Er rüttelt auf: die elektronischen Soundeffekte hämmern unbarmherzig auf das Publikum ein. Er beruhigt: mit Bildern voller Poesie und menschlicher Wärme. Mit „Grand Finale“ hat Hofesh Shechter seine „Lehrjahre“ abgeschlossen, hat die perfekte dynamische Mischung zwischen diesen beiden Polen gefunden und mit einem hochkarätigen Team umgesetzt. Das Ergebnis: Tanz als (Über-)Lebensstrategie und ästhetische Forschung gleichzeitig.
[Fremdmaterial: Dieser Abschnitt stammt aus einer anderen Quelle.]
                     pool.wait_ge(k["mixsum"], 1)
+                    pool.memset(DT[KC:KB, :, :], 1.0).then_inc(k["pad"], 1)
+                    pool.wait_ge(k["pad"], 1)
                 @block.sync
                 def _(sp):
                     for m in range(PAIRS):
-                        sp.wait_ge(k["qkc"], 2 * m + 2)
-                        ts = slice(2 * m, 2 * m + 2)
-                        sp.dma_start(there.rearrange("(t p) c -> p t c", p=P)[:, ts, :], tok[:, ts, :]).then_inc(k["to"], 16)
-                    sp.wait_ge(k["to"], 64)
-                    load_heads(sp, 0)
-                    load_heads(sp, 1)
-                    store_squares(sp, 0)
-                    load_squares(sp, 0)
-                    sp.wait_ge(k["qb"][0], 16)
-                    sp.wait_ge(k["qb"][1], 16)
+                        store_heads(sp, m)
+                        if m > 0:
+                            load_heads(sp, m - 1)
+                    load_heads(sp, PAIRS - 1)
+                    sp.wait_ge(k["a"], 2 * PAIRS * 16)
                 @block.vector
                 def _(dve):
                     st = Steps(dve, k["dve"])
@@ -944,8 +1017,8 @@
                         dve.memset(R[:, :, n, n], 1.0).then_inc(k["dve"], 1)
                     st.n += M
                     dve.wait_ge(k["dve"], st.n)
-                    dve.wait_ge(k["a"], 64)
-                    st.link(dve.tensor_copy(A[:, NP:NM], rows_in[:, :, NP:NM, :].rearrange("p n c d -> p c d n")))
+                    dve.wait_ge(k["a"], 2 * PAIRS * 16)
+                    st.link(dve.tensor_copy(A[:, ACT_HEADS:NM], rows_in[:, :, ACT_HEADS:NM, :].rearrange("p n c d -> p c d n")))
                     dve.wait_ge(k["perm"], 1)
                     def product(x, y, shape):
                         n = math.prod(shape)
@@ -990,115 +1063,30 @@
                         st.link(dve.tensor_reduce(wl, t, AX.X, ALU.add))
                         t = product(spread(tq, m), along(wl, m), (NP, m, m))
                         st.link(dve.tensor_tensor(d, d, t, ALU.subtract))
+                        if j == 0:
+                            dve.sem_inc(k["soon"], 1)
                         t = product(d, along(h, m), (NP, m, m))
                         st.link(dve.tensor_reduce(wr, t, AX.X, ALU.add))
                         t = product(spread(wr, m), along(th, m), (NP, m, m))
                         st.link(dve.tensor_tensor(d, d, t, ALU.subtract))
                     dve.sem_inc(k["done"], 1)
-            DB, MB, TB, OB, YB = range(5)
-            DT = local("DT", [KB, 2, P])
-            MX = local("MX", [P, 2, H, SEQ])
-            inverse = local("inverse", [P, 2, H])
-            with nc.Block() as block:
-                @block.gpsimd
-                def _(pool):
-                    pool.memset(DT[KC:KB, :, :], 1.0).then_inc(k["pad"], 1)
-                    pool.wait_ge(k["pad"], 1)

Hofesh Shechters außergewöhnliches Talent hat ihn seit seinen choreografischen Anfängen schnell zum Superstar der zeitgenössischen Tanzszene gemacht. Nicht nur, dass hier einer am Werk ist, der einen neuen Bewegungsmodus vorstellte; nicht nur, dass dieser auch seine eigene Musik komponierte; dieser junge Choreograf ist ein großer Theatermann, der mit seinem Tanz Riesenbühnen zu füllen vermag. Was auf diesen passiert, ist episch, drängend und ehrlich.
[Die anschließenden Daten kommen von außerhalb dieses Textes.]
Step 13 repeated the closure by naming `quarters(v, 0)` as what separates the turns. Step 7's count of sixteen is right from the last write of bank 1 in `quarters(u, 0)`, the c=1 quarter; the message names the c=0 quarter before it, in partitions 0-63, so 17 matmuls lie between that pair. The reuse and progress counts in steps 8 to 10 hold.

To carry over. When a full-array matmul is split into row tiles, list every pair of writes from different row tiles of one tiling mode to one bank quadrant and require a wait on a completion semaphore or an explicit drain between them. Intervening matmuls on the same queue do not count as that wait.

All das findet in „Grand Finale“ seine Bestätigung. Shechter hat darin die vorläufigen Ergebnisse seiner bisherigen Recherche in einer großartigen, reifen Arbeit gebündelt. Die Bühnenelemente von Tom Scutt bewegen sich als Teil der Choreografie lautlos schwebend über die Bühne, schaffen im Zusammenspiel mit dem präzisen, außergewöhnlichen Lichtdesign von Tom Visser immer wieder neue Raumsituationen und Handlungsspielräume, sind Grenzmauer, Klagemauer, Gefängnis oder einfach Raumteiler.
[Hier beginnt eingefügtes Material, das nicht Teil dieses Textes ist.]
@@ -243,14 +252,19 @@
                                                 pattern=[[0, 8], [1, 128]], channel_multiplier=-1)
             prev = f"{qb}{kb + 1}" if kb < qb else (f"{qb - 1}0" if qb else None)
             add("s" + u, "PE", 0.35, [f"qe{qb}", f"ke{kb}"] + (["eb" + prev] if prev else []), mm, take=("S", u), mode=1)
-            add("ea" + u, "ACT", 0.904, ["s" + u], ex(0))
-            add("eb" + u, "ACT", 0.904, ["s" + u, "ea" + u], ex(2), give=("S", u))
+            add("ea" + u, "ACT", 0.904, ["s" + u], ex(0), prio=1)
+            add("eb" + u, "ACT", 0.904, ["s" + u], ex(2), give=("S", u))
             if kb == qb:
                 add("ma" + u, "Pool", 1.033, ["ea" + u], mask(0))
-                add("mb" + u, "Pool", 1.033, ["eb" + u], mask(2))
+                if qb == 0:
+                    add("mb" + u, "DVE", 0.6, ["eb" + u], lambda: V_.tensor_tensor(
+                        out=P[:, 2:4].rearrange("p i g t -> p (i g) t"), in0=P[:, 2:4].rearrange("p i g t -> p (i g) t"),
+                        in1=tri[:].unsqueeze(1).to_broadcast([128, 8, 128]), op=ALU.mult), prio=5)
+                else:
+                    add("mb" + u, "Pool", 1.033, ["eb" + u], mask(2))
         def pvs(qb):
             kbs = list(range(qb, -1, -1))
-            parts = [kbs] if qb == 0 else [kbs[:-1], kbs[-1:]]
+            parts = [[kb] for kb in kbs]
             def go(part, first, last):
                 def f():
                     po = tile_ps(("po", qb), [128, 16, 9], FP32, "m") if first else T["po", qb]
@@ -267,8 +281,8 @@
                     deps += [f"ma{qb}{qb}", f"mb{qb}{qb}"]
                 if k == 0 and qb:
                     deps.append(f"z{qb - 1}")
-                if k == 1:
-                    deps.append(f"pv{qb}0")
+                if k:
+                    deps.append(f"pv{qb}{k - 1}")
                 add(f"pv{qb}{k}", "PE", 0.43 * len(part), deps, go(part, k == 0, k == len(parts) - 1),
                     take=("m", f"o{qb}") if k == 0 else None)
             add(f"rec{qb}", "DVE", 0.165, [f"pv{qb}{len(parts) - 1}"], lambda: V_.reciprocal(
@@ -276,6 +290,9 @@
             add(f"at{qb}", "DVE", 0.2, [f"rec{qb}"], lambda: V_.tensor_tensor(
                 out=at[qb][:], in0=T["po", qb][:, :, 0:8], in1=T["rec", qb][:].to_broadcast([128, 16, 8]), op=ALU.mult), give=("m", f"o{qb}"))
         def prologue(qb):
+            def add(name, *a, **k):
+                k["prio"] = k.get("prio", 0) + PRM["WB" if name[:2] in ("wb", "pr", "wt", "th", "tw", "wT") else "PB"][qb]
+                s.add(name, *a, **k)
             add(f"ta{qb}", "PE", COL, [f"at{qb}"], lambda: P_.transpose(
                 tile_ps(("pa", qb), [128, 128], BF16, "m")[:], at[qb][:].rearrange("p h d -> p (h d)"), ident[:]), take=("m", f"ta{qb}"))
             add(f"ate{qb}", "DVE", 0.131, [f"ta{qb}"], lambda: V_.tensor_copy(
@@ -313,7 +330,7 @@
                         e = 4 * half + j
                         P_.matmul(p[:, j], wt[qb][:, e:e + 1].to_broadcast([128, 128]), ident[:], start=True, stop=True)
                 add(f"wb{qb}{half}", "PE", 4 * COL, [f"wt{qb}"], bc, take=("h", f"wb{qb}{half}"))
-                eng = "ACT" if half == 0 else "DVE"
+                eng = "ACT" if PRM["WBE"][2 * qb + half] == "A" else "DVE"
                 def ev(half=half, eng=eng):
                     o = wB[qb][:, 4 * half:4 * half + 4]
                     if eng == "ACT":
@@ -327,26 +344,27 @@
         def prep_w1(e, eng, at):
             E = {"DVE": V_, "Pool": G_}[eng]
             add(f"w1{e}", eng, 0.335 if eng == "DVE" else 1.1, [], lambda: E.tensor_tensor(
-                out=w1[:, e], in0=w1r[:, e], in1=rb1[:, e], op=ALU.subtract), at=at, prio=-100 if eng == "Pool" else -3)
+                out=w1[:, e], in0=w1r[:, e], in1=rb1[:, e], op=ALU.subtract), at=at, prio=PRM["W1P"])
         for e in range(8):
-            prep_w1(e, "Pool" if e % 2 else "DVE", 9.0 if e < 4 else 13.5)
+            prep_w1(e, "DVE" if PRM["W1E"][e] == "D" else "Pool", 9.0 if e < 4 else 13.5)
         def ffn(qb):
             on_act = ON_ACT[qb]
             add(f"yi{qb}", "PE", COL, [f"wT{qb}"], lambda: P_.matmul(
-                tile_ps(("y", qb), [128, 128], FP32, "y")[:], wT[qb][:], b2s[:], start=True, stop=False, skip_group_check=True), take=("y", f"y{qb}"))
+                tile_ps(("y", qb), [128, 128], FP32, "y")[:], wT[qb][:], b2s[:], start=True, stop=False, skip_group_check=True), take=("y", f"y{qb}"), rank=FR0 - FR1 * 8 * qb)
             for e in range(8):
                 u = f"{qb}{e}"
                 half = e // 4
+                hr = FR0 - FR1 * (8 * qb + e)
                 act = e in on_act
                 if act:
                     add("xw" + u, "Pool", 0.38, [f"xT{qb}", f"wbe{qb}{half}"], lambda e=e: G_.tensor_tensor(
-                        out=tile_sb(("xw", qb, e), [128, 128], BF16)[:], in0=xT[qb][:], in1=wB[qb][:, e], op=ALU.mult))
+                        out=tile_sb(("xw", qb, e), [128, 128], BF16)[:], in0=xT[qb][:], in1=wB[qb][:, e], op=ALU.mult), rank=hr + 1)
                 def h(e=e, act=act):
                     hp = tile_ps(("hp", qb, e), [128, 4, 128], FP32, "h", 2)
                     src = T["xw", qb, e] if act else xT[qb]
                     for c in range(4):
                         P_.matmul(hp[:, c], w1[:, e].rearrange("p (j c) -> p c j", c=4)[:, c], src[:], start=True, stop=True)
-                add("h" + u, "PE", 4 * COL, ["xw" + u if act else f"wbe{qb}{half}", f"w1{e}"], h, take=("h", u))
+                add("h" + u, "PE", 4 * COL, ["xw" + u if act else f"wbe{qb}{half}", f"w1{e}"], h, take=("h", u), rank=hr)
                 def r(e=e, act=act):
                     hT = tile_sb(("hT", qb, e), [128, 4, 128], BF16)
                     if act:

„Tanzt, tanzt, sonst sind wir verloren.“ Pina Bausch‘ dringende Aufforderung findet bei Hofesh Shechter ihren kongenialen Nachhall. Die Bewegungen perlen vom Zentrum in die Gliedmaßen, vom Kopf bis zum Fuß winden sie sich durch die Tänzerkörper in ständigem Fluss, in stetigen Verwandlungen, Anpassungen, Verwerfungen – und das mit unglaublichem Tempo. Die körperliche Durchlässigkeit, die er ehemaliger Tänzer der Batsheva Dance Company mit Naharins Gaga-Stil erfahren hat, prägt auch Shechters tänzerische Arbeit.
Durch die Zusammenarbeit mit Nell Catchpole und Yaron Engler wurde Shechters musikalischer Score zu einer differenzierten Klangkulisse, die die Dringlichkeit der choreografischen Bilder unterstreicht. Im Gegensatz zum legeren Outfit der TänzerInnen, sind die MusikerInnen, die als Teil der Choreografie ihre Plätze auf der Bühne ständig wechseln, ganz formal mit Frack und weißem Hemd gewandet.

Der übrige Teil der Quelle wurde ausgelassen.